┌─ ENTRIES SHOWN

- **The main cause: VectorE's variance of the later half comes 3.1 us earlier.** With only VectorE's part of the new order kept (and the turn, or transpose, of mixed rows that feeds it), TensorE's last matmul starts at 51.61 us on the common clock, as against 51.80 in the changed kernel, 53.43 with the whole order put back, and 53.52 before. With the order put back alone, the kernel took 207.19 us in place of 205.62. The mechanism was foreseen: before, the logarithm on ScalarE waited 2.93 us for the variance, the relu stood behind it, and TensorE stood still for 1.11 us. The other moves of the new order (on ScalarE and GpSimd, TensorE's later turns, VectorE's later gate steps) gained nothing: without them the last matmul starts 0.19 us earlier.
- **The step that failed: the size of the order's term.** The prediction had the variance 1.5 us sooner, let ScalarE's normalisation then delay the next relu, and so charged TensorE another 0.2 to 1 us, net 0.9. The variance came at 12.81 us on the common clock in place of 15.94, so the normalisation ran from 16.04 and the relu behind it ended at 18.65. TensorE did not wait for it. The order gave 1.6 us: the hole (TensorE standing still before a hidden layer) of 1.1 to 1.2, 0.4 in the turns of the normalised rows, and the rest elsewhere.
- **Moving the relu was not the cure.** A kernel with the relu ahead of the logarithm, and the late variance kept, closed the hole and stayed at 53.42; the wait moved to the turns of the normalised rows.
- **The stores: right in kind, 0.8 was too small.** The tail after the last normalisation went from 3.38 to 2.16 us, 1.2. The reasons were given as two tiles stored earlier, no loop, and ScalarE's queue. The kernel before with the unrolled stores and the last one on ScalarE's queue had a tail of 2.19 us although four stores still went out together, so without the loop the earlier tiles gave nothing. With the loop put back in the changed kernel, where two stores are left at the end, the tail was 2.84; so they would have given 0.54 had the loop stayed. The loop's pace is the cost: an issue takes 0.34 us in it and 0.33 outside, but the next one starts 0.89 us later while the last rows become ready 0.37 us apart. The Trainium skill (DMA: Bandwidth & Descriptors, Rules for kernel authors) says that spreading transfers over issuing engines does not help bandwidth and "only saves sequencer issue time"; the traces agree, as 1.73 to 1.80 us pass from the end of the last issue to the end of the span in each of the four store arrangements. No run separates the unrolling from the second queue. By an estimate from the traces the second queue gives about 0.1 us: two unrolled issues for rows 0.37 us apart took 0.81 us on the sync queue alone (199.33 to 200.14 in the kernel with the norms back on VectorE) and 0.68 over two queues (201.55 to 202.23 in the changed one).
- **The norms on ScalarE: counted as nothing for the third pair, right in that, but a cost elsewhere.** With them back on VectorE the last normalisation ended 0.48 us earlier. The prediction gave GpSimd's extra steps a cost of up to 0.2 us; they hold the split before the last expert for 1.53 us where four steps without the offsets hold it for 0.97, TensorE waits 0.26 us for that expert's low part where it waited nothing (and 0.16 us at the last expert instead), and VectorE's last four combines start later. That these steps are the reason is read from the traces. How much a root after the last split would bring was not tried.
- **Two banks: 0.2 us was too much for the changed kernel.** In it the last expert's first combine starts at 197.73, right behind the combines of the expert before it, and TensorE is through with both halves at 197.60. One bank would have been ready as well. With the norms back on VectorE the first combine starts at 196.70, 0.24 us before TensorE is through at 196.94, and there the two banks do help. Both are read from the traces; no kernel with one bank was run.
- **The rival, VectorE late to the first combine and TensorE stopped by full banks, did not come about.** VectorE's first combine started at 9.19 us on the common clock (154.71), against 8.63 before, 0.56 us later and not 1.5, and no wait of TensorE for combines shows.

└─

**TASK OBJECTIVE:** Among the entries above, locate the lines containing "- **The step" and "- **Moving the", and transcribe exactly those two lines and all lines between.

**ANSWER AREA:**
- **The step that failed: the size of the order's term.** The prediction had the variance 1.5 us sooner, let ScalarE's normalisation then delay the next relu, and so charged TensorE another 0.2 to 1 us, net 0.9. The variance came at 12.81 us on the common clock in place of 15.94, so the normalisation ran from 16.04 and the relu behind it ended at 18.65. TensorE did not wait for it. The order gave 1.6 us: the hole (TensorE standing still before a hidden layer) of 1.1 to 1.2, 0.4 in the turns of the normalised rows, and the rest elsewhere.
- **Moving the relu was not the cure.** A kernel with the relu ahead of the logarithm, and the late variance kept, closed the hole and stayed at 53.42; the wait moved to the turns of the normalised rows.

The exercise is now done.